220 likes | 311 Views
You want to survey a school. • You draw your sample from the first day of school student enrollment list This list would be your ____???____ Which students are not on this list? A phenomenon known as? Potentially problematic because? (Hint: Dillman, p. 196). Some reminders….
E N D
You want to survey a school • You draw your sample from the first day of school student enrollment list • This list would be your ____???____ • Which students are not on this list? • A phenomenon known as? • Potentially problematic because? • (Hint: Dillman, p. 196)
Some reminders… • Population: The group about whom we want to draw our inference • Sample Frame: Members of the population who could potentially be in our sample • Coverage Error: The extent to which members of population are excluded from sample frame (not good)
Welcome… • …to a hopefully productive lesson on SAMPLING METHODOLOGY! • What’s ideal? • Nifty tricks?? • Common misconceptions??? • Limitations of our methods????????? • P.S. We are going to do (some) math and it is going to be FUN!!!
Simple Random Sampling(what’s ideal) • Members of a sample frame, which hopefully includes our entire population, are selected one at a time • independently & without replacement • (Drawing names out of a hat) • Sample is equal in expectation to population on all outcomes, but no guarantees
Stratified Random Sampling(possibly even more ideal) • Use criterion to divide sample frame by group membership (e.g. racial category) • Randomly sample within each group • What is the advantage of this procedure?

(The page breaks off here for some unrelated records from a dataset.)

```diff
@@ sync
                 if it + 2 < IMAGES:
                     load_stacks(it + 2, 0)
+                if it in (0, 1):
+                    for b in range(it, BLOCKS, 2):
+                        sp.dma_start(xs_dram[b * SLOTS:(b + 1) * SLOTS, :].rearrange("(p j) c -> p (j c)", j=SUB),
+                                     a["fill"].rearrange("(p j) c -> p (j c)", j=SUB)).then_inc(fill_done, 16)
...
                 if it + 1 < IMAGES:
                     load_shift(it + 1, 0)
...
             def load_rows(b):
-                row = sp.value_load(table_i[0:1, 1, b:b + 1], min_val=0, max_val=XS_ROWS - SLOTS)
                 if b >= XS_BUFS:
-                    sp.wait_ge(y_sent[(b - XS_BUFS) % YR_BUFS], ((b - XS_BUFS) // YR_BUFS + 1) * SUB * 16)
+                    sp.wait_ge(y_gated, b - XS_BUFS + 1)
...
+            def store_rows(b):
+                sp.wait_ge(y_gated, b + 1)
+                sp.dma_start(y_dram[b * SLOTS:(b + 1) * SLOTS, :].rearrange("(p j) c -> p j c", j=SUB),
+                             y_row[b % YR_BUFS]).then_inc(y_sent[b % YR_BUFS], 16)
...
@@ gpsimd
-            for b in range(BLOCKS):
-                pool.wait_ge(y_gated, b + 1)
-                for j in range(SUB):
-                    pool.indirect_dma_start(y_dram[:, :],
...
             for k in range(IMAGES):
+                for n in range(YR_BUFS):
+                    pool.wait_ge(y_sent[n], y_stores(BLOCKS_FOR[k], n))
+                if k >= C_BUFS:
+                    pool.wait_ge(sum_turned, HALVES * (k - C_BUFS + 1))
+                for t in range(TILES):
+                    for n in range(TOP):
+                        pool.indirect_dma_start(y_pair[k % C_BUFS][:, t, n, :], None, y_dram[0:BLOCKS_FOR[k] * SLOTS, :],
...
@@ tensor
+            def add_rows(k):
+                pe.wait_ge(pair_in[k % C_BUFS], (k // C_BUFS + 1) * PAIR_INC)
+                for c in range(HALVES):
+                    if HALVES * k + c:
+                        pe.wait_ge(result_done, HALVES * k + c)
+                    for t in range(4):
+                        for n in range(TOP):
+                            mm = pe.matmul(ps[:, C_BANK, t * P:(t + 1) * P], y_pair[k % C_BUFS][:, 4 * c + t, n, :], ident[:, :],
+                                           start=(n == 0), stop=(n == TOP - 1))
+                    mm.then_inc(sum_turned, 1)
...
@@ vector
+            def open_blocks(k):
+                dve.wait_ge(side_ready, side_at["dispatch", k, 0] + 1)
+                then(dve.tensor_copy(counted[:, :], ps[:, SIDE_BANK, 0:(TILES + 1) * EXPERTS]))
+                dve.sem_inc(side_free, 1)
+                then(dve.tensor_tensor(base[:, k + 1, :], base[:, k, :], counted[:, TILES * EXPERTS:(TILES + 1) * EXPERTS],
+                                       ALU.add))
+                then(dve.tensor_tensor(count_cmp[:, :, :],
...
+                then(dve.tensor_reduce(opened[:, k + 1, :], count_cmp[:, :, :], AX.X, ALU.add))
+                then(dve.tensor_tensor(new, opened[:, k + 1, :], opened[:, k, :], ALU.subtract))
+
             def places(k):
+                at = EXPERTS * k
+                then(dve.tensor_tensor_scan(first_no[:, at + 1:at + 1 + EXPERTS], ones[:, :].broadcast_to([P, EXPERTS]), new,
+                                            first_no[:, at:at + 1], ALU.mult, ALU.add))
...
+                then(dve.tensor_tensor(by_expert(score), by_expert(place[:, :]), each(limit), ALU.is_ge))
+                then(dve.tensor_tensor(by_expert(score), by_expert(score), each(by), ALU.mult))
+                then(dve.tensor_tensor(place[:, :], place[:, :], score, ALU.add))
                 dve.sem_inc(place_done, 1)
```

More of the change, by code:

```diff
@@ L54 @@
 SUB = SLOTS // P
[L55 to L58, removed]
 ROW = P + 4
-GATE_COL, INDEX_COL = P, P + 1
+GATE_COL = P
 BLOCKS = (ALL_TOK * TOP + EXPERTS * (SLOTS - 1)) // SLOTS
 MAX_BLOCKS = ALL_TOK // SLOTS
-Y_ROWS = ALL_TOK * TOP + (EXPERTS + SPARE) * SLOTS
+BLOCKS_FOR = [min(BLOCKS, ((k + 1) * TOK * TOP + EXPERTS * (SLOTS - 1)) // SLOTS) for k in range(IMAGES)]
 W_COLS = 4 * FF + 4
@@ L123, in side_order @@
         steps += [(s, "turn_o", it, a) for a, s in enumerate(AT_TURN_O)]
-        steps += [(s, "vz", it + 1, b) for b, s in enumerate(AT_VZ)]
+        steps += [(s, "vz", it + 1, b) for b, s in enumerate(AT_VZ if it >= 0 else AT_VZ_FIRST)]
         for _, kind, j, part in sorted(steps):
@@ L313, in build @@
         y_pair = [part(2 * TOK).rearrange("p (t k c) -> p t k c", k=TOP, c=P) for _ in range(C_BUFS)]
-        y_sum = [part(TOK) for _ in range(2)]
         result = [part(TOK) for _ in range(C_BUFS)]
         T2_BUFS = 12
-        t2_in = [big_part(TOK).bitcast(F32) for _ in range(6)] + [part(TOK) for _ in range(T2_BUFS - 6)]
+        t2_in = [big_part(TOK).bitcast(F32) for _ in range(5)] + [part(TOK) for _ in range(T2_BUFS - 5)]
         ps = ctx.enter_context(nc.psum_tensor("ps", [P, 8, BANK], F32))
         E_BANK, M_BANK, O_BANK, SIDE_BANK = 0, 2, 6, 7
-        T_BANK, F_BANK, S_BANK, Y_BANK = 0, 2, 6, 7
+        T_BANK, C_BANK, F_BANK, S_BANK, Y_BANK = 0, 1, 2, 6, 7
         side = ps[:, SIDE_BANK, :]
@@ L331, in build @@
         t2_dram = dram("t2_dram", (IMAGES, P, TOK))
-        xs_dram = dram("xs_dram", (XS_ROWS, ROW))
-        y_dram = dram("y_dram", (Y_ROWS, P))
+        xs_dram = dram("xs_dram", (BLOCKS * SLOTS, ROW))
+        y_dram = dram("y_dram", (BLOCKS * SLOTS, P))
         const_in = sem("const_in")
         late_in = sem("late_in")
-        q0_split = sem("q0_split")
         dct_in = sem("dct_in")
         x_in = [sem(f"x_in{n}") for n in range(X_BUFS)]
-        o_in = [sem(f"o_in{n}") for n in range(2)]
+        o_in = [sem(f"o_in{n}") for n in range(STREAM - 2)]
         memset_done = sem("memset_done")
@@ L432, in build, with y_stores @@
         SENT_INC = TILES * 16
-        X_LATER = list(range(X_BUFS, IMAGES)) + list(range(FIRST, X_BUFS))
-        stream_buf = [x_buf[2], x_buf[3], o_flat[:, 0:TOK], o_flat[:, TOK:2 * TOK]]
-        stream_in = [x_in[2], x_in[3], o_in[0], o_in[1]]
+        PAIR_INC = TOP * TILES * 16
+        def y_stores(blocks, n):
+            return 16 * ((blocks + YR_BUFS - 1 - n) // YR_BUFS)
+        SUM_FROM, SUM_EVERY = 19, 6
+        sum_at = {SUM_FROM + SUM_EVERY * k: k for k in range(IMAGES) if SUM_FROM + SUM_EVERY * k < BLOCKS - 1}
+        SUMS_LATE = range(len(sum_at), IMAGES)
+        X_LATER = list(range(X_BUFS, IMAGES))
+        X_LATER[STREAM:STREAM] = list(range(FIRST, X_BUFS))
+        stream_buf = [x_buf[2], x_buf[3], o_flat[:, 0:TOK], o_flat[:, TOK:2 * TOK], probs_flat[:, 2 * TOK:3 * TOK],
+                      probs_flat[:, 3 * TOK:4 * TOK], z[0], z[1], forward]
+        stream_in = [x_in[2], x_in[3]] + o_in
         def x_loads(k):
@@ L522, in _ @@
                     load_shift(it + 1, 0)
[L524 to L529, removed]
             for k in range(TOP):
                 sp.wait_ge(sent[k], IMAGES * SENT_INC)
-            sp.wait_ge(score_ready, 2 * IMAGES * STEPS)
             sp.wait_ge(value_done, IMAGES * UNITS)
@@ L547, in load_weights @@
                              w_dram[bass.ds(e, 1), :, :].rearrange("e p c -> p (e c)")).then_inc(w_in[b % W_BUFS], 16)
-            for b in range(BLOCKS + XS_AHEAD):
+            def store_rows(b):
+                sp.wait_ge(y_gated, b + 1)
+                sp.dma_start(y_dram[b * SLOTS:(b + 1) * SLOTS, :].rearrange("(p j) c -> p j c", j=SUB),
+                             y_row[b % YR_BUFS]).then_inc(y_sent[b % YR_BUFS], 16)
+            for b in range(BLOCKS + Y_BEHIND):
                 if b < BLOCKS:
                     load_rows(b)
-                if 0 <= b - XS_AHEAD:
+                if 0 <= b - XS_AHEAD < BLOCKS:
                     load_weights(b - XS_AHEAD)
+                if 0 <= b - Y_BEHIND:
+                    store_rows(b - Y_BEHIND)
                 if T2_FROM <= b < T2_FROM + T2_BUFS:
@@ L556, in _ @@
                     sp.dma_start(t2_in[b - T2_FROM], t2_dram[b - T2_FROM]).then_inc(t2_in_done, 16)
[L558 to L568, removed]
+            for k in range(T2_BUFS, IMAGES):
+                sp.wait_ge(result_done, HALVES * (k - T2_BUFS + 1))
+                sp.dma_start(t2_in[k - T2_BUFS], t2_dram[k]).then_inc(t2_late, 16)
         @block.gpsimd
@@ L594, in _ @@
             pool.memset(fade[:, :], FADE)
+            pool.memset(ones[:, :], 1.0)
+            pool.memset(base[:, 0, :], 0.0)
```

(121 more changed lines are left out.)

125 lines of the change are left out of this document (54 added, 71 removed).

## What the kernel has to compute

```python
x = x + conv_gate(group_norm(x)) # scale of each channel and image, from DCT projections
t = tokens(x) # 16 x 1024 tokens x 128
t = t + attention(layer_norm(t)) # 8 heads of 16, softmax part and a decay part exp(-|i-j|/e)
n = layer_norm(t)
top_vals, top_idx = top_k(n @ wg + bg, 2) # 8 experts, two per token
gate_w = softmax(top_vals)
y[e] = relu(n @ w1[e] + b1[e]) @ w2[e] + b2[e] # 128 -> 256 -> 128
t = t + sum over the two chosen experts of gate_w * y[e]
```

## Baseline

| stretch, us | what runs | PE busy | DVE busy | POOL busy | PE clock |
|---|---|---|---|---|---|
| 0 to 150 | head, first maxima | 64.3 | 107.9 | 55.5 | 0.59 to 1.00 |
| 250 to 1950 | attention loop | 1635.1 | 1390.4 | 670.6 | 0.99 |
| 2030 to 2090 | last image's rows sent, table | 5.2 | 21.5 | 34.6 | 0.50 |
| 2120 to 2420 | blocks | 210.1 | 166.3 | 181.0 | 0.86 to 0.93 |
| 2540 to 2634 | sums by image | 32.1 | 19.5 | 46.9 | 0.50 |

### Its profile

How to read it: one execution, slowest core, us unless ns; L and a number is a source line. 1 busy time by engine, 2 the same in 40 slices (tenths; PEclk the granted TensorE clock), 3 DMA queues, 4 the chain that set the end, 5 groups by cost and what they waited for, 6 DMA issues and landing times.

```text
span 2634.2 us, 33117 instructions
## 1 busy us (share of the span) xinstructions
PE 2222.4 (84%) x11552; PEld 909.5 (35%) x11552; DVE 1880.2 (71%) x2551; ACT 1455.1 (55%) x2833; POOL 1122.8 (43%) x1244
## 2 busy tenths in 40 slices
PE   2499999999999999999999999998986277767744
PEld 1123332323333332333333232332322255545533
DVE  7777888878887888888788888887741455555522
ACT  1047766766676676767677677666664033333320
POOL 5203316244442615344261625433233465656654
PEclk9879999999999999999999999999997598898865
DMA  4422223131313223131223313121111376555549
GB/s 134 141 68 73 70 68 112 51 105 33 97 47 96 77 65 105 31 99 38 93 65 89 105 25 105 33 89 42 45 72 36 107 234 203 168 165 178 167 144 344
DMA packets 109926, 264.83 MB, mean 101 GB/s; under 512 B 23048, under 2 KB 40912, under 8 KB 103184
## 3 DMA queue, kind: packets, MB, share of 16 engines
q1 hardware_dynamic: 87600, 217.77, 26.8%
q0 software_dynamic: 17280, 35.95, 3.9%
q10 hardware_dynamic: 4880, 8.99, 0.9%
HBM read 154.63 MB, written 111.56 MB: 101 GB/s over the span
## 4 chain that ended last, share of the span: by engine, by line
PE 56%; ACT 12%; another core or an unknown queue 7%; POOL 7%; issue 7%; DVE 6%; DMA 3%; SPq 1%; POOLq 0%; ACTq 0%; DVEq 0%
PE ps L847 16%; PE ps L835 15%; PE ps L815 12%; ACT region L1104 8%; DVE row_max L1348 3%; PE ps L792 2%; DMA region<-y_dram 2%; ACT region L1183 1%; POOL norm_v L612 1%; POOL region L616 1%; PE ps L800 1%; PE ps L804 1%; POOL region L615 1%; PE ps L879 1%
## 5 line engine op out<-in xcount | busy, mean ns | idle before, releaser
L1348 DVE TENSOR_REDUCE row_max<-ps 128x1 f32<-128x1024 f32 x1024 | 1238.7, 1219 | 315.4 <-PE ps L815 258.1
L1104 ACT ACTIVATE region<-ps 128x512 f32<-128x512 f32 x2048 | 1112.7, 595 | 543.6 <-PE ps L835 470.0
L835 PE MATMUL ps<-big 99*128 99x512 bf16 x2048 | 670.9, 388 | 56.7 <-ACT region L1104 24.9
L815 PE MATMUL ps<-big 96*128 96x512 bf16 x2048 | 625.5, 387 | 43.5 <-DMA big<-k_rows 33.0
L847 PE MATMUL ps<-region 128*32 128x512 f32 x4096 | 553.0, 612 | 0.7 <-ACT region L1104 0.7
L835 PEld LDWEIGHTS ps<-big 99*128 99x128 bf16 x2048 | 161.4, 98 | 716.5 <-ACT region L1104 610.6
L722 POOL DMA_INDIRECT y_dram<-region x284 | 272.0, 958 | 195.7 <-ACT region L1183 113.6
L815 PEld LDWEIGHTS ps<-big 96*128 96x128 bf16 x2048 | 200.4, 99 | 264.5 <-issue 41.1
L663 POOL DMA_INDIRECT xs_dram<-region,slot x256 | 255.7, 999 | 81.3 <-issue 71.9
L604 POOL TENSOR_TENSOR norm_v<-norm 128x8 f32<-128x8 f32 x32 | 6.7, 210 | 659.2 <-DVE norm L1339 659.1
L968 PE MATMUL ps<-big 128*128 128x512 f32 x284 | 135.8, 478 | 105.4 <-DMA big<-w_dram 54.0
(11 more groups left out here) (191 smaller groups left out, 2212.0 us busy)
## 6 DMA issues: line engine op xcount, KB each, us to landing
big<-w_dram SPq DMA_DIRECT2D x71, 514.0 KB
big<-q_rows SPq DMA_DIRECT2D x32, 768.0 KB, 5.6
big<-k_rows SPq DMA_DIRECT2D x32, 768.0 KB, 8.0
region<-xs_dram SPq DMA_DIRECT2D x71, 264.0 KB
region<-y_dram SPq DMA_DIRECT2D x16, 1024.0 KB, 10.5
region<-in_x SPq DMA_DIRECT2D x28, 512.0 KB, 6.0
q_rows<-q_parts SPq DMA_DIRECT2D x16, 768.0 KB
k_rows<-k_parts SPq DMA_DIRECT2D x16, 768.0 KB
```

Scenario… • We want to know what percentage of Americans support Obama for president • We need 1100 members from each racial group to be confident about group means (more on this later) • American Indians / Alaskan Natives comprise 1% of our population. • Through simple random sampling, how large of a sample would we theoretically need to reach n = 1100 for this subgroup?
Scenario cont’d… • OR, we could use stratified random sampling and draw 1100 from each subgroup without all this trouble. • BUT, now we have oversampled from American Indians--they are over-represented in our sample! • Implications? • Solutions?
(This data is very fake) • Proportion supporting B.O. African American: .50 Asian American: .50 Latino: .50 White: .50 American Indian: 0 Unweighted avg: ??
Weighting (nifty trick) • Now, let’s do a weighted average instead… What’s going on here? 99% (.50) + 1% (0) = 49.50% • Big difference, eh?
So, why was 1100 an ideal subgroup number? • Because no matter how large your population, a sample of 1100 will get you very close to the true population value if your outcome is binary (e.g. Obama: Yes or No) • How come?
Because this man said so • William Sealy Gossett (1876-1937) • Chemist, “math person”, Guinness Brewery worker • A patient man
Yes, a patient man • Using barley (somehow), spent two years empirically studying relationship between sample means and population means. • “The Probable (Standard) Error of a Mean” (1908) • Standard errors are what we use to estimate sampling error
Sampling error • Describes how closely our sample mean allows us to estimate our population mean • Conceptually similar to a confidence interval (Dillman, p. 207; http://www.researchsolutions.co.nz/sample_sizes.htm • Depends on: Population variance (“spread”) (estimated by sample variance) Sample size Population size (to a point)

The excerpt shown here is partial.